In our last post we looked at the performance of Spark vs hand-written C code for a single query, Q6, from the standard TPC-H benchmark. We saw that Flare is able to accelerate the Spark query by a factor of 20x, to exactly the same performance as the hand-written C program.
In this post, without further ado, we present results for the full TPC-H suite of 22 queries. We are again interested in single core performance, mainly to gauge the inherent overheads in Spark, which Flare reduces by a large margin.
Why single-core? Quoting Paul Barham via Frank McSherry: “You can have a second computer once you’ve shown you know how to use the first one”. Premature scale-out has immediate drawbacks in terms of higher datacenter and operating costs, and inefficient use of energy may have consequences as far-reaching as contributing to global warning.
All numbers below are in milliseconds (ms), measured on a single core, after pre-loading the data into memory. We show results first for the SF1 dataset (1 GB), then for SF10 (10 GB).
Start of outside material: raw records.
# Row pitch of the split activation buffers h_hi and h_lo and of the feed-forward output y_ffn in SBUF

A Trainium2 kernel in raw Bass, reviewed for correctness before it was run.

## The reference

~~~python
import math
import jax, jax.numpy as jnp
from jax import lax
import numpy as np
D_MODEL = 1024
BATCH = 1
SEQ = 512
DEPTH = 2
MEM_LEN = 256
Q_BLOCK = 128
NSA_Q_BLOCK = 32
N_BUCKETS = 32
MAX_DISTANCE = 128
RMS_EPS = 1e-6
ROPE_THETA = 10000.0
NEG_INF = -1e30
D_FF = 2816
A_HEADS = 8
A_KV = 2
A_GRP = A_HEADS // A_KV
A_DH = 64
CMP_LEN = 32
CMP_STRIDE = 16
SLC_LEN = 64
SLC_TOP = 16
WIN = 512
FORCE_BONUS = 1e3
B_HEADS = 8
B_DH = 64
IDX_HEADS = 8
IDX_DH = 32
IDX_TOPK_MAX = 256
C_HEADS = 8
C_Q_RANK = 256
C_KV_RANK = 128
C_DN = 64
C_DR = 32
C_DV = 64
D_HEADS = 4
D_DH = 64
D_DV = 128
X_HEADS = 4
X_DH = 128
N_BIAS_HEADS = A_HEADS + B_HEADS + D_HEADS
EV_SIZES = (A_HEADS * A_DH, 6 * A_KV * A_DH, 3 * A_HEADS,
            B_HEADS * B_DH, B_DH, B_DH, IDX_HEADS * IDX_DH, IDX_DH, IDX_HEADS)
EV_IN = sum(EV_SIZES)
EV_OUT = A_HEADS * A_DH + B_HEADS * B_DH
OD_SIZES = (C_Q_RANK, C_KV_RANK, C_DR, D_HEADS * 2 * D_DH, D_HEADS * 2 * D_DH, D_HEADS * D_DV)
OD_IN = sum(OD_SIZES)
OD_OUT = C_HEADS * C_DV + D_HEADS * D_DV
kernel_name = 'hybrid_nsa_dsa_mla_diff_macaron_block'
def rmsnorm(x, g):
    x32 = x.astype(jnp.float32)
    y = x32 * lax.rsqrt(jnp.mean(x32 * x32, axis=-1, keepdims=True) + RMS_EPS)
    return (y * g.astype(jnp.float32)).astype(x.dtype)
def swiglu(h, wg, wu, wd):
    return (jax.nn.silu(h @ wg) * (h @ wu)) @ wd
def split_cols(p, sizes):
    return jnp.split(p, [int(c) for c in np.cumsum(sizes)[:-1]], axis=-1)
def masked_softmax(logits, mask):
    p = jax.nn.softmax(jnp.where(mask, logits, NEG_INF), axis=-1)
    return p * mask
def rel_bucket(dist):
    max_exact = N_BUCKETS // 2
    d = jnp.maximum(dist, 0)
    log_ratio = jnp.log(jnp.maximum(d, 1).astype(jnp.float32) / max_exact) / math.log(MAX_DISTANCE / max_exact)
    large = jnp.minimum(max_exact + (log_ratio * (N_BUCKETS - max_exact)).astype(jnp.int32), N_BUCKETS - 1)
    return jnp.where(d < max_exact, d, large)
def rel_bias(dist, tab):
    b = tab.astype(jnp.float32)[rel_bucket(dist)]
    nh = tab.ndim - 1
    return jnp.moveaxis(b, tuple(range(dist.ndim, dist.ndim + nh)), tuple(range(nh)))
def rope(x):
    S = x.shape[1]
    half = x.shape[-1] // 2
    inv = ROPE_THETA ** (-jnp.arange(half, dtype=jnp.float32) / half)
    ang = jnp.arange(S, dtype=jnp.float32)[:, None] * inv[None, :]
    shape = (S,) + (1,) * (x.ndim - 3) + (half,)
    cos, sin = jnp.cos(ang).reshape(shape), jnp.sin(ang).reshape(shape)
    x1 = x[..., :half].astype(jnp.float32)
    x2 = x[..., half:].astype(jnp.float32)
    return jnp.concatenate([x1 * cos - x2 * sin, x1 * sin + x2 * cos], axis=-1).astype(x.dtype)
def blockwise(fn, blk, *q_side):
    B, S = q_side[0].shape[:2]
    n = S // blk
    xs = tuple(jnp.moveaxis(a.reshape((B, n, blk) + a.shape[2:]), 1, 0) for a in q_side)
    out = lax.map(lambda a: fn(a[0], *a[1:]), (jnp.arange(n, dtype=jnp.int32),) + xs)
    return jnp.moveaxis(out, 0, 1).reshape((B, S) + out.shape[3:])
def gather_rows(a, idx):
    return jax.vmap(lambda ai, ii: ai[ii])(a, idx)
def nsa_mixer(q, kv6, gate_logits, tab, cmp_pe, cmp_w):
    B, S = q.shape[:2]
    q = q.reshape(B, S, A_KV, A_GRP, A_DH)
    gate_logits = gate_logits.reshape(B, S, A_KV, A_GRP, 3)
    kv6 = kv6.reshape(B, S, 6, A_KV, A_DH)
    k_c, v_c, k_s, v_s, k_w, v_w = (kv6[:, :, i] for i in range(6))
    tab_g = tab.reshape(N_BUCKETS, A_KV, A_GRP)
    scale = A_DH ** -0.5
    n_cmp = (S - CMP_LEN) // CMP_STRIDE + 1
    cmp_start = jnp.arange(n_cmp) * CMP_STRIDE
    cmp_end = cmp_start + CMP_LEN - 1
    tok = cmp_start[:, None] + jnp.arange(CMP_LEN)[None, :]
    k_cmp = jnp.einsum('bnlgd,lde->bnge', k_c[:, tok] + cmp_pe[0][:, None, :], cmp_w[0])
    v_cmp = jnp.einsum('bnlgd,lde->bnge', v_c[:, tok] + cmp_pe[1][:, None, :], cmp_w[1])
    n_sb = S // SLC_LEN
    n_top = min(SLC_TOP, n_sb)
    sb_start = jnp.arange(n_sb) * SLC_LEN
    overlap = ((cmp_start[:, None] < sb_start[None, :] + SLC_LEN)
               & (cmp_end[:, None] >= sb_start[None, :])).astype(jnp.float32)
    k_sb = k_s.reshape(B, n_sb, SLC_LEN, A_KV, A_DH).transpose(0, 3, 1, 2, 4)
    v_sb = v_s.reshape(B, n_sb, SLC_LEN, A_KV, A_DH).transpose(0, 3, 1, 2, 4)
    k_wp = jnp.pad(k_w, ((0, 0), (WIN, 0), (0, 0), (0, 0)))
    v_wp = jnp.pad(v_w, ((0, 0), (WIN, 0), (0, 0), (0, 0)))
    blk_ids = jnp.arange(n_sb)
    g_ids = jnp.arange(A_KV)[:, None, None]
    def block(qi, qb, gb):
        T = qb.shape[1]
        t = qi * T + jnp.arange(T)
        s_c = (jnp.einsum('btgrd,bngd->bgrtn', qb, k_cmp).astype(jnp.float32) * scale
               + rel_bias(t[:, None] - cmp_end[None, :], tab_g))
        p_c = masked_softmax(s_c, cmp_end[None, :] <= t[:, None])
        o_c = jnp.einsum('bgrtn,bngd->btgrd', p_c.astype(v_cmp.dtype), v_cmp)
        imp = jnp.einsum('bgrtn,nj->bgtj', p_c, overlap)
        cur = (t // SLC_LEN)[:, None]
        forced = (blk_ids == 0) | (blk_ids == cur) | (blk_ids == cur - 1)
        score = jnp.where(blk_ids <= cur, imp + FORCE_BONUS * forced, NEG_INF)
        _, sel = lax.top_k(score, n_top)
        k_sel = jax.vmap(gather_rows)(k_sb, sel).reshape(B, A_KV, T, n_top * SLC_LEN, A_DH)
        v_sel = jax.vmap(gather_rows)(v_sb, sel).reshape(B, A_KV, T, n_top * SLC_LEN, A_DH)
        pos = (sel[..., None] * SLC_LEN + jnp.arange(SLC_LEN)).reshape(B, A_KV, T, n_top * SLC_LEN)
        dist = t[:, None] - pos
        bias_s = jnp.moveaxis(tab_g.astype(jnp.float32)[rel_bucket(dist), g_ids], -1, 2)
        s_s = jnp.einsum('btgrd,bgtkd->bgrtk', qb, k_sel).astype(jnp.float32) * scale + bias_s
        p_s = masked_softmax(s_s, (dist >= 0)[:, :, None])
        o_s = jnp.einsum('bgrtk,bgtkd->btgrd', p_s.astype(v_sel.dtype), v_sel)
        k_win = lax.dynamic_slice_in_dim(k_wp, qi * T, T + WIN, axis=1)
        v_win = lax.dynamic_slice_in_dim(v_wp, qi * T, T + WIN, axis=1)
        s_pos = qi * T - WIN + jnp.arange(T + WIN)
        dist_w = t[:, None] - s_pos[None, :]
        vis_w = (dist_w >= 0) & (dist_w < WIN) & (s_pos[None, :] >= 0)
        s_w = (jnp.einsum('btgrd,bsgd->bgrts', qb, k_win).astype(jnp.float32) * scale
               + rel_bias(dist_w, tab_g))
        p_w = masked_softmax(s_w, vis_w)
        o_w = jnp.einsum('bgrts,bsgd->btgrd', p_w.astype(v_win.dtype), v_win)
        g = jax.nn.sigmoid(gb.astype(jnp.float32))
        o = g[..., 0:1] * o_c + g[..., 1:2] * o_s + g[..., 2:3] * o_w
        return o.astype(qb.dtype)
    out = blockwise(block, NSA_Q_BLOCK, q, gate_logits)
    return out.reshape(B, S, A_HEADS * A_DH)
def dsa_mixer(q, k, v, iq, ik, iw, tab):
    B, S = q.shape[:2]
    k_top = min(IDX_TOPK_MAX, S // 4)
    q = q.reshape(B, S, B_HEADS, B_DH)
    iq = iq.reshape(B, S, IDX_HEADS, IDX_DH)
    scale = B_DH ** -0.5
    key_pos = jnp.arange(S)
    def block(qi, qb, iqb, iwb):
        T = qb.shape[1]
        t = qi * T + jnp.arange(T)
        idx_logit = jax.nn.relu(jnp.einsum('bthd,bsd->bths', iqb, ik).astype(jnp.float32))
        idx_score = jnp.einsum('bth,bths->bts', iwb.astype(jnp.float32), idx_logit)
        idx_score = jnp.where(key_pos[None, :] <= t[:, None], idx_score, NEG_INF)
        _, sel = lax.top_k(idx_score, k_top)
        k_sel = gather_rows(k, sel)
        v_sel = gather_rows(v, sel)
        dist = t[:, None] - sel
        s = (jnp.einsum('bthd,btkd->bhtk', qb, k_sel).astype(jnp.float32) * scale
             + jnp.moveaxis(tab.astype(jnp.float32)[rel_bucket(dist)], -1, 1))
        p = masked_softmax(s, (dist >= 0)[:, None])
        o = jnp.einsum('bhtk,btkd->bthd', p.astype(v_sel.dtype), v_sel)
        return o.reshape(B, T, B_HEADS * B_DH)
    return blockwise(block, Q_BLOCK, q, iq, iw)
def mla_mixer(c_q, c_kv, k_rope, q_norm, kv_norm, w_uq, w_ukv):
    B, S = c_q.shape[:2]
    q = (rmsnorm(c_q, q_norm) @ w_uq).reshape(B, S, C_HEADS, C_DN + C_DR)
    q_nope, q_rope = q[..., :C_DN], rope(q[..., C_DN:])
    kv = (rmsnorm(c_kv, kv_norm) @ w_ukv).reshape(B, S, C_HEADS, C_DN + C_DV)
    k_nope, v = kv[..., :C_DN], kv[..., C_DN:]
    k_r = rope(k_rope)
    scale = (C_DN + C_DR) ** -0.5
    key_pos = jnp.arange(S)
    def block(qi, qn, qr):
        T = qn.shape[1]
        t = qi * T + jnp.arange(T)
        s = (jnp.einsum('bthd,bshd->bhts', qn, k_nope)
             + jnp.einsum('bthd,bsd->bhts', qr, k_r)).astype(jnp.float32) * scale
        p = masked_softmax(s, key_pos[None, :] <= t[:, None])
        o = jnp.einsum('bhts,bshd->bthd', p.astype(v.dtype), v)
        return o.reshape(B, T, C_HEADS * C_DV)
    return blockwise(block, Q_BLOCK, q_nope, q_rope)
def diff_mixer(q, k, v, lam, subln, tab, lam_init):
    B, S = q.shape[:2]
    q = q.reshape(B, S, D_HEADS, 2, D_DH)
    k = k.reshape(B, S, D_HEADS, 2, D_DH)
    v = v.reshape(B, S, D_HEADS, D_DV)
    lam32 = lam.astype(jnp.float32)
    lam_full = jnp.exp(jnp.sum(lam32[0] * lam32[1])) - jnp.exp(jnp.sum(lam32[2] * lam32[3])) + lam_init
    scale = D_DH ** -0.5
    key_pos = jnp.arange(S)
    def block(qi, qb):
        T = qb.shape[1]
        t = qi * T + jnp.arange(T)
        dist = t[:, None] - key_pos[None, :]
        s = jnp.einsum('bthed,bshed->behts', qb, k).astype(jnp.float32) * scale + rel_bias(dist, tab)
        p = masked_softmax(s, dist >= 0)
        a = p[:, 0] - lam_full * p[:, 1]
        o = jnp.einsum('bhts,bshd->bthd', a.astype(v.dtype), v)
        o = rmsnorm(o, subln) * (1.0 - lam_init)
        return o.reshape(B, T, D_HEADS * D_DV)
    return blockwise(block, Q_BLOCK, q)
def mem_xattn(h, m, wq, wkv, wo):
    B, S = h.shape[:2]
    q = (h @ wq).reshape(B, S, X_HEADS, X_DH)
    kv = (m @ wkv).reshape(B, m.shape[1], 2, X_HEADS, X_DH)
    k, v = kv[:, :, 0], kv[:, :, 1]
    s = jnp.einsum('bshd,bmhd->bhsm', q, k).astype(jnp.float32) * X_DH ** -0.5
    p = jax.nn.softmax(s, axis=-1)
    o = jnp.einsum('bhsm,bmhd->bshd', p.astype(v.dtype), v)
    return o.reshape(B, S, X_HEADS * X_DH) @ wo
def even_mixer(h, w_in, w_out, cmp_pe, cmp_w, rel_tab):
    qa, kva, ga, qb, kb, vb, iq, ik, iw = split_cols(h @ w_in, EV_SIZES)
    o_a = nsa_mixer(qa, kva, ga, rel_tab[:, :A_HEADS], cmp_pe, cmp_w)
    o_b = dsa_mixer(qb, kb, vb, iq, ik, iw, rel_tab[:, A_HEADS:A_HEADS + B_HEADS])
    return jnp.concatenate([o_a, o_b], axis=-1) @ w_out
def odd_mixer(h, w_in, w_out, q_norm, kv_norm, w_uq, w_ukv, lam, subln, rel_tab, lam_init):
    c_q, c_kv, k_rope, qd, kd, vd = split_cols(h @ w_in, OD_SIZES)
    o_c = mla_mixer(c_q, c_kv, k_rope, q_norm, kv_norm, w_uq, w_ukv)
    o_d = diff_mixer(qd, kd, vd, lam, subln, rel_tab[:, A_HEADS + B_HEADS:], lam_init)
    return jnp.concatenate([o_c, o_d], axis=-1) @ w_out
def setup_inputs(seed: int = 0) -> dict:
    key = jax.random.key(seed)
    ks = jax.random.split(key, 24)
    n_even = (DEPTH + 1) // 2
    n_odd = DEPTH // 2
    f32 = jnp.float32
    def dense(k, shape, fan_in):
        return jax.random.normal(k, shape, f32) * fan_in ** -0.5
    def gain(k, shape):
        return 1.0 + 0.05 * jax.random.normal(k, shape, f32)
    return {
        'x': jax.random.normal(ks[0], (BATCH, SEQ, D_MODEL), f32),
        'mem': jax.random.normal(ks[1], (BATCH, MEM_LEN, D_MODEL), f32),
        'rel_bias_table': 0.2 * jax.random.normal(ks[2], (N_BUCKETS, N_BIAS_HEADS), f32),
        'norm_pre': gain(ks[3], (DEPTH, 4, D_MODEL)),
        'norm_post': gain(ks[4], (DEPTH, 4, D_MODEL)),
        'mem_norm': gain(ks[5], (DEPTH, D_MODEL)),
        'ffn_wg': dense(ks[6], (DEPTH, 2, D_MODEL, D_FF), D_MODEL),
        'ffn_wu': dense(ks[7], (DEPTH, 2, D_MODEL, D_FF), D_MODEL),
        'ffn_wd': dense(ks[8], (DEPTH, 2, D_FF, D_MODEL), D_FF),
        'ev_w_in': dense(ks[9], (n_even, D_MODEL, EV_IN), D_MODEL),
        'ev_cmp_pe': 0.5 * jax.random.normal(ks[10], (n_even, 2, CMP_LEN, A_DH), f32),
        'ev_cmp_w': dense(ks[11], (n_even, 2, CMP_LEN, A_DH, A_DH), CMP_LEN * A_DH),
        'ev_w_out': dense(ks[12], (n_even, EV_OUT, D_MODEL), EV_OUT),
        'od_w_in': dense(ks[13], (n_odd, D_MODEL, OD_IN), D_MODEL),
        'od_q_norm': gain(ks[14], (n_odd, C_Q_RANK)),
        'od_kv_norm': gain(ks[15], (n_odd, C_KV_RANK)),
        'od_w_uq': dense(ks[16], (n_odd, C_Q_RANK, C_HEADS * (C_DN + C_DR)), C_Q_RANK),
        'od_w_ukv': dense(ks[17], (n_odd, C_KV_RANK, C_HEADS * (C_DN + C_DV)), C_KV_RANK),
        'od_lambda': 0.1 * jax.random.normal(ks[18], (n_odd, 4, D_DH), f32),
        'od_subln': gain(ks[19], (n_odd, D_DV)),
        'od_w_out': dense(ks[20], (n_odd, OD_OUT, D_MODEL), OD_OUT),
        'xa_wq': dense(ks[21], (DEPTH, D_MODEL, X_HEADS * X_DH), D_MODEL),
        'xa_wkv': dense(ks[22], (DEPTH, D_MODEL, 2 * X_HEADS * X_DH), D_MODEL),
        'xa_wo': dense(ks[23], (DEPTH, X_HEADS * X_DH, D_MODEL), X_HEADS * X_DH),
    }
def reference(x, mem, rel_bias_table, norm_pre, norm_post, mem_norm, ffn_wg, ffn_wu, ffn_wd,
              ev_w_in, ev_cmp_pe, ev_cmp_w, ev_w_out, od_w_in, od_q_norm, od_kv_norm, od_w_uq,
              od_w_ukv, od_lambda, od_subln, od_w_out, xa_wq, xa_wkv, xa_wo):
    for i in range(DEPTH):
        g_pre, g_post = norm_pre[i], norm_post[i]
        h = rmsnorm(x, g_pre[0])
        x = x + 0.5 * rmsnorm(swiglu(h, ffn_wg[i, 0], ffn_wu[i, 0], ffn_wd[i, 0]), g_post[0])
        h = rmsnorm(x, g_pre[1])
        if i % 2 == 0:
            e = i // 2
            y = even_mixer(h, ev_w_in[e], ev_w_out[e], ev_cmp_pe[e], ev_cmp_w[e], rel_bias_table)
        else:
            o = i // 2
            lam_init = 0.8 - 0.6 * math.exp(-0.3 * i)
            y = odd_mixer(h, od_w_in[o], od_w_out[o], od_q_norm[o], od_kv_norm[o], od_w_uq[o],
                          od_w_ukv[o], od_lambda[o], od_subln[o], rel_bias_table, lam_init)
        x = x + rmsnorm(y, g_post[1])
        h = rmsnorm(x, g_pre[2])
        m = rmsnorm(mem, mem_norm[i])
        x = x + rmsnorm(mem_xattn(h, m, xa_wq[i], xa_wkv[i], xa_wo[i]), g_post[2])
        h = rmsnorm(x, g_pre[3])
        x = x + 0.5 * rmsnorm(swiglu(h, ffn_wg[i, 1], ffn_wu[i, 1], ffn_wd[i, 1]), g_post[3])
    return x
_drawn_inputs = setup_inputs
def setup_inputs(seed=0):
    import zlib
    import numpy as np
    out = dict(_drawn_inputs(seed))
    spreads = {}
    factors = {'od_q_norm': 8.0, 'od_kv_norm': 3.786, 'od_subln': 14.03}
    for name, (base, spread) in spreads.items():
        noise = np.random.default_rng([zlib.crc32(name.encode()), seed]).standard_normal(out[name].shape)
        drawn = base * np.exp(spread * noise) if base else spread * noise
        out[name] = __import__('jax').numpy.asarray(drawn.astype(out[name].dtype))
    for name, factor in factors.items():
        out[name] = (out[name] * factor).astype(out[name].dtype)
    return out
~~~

| SF1 | Q1 | Q2 | Q3 | Q4 | Q5 | Q6 | Q7 | Q8 | Q9 | Q10 | Q11 | Q12 | Q13 | Q14 | Q15 | Q16 | Q17 | Q18 | Q19 | Q20 | Q21 | Q22 |
|---|---|---|---|---|---|---|---|---|---|---|---|---|---|---|---|---|---|---|---|---|---|---|
| PostgreSQL | 24289 | 680 | 3422 | 833 | 1163 | 2534 | 1725 | 2599 | 6030 | 3433 | 672 | 3932 | 2362 | 2445 | 2416 | 1353 | 11712 | 8916 | 3121 | 6580 | 4071 | 1163 |
| Spark SQL | 3539 | 10640 | 7803 | 5433 | 35243 | 675 | 10756 | 4473 | 24171 | 18222 | 8355 | 4621 | 6102 | 905 | 3744 | 16534 | 5099 | 7031 | 2458 | 7451 | 21903 | 3911 |
| Flare | 42 | 16 | 63 | 52 | 51 | 19 | 59 | 98 | 251 | 142 | 12 | 93 | 225 | 29 | 32 | 174 | 1042 | 89 | 433 | 78 | 280 | 62 |
| SF10 | Q1 | Q2 | Q3 | Q4 | Q5 | Q6 | Q7 | Q8 | Q9 | Q10 | Q11 | Q12 | Q13 | Q14 | Q15 | Q16 | Q17 | Q18 | Q19 | Q20 | Q21 | Q22 |
|---|---|---|---|---|---|---|---|---|---|---|---|---|---|---|---|---|---|---|---|---|---|---|
| PostgreSQL | 241404 | 6649 | 33721 | 7936 | 30043 | 23358 | 32501 | 29759 | 64224 | 33145 | 7093 | 37880 | 31242 | 22058 | 23133 | 13232 | 155449 | 90949 | 29452 | 65541 | 299178 | 11703 |
| Spark SQL | 22487 | 29387 | 66502 | 30168 | 2554893 | 8463 | 51715 | 91718 | 175146 | 60688 | 26560 | 25701 | 39432 | 10942 | 21552 | 31349 | 109502 | 81018 | 16384 | 38774 | 95982 | 85351 |
| Flare | 616 | 166 | 723 | 638 | 744 | 285 | 846 | 1053 | 2963 | 1856 | 73 | 999 | 3620 | 355 | 486 | 1549 | 2928 | 1473 | 4967 | 1012 | 6679 | 887 |
We can see that Flare exhibits large speedups, not only compared to plain Spark, but also to widely used relational database systems like PostgreSQL.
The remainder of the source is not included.